**Exercise brief:**
Whenever a line in the material below contains "keys", copy that line.
--- START ---
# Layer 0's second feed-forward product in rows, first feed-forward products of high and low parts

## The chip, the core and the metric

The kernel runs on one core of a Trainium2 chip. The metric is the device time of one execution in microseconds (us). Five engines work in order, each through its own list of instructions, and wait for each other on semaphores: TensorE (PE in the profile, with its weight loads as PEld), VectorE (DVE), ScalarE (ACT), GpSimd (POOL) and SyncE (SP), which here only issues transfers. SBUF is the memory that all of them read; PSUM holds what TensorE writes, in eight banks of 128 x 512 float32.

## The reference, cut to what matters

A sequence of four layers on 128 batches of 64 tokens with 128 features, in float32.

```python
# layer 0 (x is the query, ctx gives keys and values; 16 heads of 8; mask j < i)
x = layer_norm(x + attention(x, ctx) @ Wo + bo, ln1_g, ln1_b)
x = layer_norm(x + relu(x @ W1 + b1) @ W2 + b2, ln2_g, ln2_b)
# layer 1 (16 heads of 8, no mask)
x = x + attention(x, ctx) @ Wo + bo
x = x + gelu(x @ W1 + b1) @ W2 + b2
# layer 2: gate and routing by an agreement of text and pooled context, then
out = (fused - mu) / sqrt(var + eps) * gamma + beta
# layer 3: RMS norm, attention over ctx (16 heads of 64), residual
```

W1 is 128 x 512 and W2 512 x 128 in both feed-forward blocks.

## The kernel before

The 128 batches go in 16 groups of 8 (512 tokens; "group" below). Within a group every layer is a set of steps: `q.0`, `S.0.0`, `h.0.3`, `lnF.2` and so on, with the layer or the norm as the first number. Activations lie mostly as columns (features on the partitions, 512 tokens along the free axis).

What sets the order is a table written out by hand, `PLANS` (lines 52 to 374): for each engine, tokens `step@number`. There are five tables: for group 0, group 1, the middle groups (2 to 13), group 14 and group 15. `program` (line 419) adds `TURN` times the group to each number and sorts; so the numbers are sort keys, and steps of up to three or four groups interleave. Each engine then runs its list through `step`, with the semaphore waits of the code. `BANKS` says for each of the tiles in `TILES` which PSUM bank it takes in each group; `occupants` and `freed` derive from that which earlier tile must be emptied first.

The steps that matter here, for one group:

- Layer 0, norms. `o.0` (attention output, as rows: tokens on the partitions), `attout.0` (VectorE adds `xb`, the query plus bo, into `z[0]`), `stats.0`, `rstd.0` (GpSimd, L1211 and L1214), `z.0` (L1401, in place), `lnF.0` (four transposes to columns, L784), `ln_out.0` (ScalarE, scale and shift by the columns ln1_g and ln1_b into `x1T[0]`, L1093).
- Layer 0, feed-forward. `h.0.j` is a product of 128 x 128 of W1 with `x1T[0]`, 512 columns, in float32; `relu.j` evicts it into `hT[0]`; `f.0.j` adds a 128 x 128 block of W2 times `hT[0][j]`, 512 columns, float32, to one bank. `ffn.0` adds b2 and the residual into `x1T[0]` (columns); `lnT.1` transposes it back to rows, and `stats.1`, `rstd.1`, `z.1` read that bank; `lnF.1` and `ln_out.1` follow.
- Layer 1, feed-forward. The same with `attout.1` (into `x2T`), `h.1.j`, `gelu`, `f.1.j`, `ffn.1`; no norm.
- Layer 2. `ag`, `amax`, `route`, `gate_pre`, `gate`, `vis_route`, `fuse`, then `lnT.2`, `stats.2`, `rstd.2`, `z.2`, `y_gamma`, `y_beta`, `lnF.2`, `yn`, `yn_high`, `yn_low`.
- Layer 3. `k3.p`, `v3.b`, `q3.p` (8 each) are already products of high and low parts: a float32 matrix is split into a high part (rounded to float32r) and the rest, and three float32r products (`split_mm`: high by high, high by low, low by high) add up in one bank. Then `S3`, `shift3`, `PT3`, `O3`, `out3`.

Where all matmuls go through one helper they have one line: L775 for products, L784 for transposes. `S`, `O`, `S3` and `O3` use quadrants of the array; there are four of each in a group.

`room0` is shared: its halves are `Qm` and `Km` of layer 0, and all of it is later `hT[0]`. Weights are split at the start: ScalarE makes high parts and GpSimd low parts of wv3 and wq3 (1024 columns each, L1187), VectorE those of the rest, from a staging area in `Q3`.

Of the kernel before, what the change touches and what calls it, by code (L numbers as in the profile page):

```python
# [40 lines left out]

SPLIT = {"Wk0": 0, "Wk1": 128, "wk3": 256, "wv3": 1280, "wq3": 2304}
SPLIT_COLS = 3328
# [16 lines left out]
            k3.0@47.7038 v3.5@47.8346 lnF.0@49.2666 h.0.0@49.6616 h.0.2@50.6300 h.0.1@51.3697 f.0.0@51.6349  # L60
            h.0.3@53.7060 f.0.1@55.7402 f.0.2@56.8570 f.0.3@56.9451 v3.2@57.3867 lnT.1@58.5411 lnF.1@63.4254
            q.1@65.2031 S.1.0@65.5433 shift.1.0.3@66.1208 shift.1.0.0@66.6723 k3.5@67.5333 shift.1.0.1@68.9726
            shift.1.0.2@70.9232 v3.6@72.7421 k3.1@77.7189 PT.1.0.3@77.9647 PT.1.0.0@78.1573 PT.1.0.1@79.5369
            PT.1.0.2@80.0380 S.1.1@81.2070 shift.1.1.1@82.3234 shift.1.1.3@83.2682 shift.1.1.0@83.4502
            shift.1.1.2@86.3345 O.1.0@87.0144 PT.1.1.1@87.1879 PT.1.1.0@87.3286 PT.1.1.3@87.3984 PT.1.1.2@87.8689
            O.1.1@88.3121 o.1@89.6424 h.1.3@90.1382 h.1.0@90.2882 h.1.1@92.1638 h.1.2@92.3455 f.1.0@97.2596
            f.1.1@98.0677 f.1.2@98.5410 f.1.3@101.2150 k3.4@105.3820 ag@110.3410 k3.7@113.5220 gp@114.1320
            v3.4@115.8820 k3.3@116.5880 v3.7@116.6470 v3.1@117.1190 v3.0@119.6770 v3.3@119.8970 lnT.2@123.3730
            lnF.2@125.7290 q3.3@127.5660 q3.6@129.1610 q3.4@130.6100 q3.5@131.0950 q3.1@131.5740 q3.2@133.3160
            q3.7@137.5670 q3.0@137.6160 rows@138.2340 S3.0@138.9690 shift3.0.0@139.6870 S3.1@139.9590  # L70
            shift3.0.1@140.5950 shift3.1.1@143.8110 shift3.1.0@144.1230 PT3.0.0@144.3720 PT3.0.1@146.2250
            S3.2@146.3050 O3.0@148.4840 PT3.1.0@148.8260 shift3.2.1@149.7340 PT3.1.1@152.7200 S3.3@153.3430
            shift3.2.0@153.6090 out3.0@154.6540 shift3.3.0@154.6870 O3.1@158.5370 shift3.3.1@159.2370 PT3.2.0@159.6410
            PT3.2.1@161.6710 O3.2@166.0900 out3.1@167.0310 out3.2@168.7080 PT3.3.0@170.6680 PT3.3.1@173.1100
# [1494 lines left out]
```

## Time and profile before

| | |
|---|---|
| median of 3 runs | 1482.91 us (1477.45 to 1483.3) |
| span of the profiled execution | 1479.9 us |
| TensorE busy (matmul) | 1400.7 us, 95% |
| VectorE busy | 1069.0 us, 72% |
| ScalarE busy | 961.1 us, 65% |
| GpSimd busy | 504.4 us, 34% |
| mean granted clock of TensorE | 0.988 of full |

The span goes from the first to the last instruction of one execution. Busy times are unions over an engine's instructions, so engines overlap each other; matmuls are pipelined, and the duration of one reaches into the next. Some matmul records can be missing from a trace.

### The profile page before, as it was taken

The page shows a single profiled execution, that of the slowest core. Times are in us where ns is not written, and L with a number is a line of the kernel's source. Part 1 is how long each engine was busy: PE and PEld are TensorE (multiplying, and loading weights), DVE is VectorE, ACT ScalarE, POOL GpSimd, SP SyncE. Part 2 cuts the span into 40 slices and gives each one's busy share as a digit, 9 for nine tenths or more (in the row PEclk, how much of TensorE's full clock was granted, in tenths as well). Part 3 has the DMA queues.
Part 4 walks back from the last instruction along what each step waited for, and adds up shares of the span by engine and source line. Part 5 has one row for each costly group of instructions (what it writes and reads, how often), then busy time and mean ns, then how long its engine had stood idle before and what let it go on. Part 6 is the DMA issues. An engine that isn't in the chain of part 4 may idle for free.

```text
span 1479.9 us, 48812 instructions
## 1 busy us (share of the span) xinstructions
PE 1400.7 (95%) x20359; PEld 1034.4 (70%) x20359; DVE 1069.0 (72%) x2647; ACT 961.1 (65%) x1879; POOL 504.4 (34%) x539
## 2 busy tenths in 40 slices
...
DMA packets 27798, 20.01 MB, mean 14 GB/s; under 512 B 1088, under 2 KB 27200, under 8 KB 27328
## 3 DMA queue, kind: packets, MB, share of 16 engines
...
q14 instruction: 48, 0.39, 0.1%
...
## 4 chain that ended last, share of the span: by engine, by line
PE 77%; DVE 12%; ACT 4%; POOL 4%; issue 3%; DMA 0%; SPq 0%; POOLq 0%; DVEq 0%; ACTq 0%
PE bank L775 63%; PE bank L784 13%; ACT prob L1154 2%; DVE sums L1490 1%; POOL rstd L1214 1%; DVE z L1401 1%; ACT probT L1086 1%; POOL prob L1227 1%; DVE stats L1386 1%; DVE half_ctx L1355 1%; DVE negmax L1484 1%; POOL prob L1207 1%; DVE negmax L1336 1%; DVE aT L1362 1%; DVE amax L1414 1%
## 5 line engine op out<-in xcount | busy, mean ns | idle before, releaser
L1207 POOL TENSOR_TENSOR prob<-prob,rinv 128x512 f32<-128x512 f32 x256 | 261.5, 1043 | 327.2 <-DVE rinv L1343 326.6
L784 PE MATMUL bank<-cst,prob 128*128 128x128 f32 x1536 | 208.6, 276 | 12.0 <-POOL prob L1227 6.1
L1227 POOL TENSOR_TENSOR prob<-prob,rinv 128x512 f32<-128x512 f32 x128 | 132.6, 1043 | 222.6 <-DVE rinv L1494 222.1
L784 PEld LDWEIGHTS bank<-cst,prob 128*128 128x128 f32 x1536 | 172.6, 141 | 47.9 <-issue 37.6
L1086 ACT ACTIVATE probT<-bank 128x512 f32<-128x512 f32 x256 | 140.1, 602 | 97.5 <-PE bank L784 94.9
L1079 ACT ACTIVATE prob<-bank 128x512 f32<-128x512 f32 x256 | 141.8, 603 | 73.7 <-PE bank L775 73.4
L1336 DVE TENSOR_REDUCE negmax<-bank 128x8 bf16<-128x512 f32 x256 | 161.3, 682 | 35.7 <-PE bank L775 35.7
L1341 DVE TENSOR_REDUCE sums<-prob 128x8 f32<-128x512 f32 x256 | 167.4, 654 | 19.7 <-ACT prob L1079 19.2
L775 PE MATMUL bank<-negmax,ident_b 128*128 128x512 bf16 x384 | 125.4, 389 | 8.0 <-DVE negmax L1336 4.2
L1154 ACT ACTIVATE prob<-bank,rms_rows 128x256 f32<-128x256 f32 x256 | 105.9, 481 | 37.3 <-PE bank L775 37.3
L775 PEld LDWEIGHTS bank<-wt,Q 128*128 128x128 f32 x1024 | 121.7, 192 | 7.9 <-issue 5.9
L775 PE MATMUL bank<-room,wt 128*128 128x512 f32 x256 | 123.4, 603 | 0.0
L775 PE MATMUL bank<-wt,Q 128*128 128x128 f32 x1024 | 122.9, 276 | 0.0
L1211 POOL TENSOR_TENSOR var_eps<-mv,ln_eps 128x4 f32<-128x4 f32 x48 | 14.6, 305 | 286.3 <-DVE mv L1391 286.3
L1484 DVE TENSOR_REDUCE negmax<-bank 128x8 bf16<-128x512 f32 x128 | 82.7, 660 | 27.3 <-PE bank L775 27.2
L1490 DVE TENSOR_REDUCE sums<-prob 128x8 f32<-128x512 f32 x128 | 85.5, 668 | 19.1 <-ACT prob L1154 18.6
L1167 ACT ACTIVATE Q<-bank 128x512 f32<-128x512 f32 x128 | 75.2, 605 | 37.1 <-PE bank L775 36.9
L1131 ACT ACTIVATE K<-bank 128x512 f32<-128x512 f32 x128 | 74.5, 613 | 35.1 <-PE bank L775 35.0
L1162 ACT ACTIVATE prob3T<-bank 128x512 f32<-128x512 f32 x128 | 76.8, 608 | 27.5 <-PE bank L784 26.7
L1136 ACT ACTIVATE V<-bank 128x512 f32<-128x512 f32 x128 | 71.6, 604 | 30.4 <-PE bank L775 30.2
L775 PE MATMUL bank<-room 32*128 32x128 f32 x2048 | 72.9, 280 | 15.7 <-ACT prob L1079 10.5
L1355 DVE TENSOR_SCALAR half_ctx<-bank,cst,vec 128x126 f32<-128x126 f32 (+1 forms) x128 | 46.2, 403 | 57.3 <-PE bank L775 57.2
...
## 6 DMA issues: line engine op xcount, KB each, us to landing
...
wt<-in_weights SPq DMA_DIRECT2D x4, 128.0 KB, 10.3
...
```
--- END ---
**Answer to this exercise:**
# layer 0 (x is the query, ctx gives keys and values; 16 heads of 8; mask j < i)
What sets the order is a table written out by hand, `PLANS` (lines 52 to 374): for each engine, tokens `step@number`. There are five tables: for group 0, group 1, the middle groups (2 to 13), group 14 and group 15. `program` (line 419) adds `TURN` times the group to each number and sorts; so the numbers are sort keys, and steps of up to three or four groups interleave. Each engine then runs its list through `step`, with the semaphore waits of the code. `BANKS` says for each of the tiles in `TILES` which PSUM bank it takes in each group; `occupants` and `freed` derive from that which earlier tile must be emptied first.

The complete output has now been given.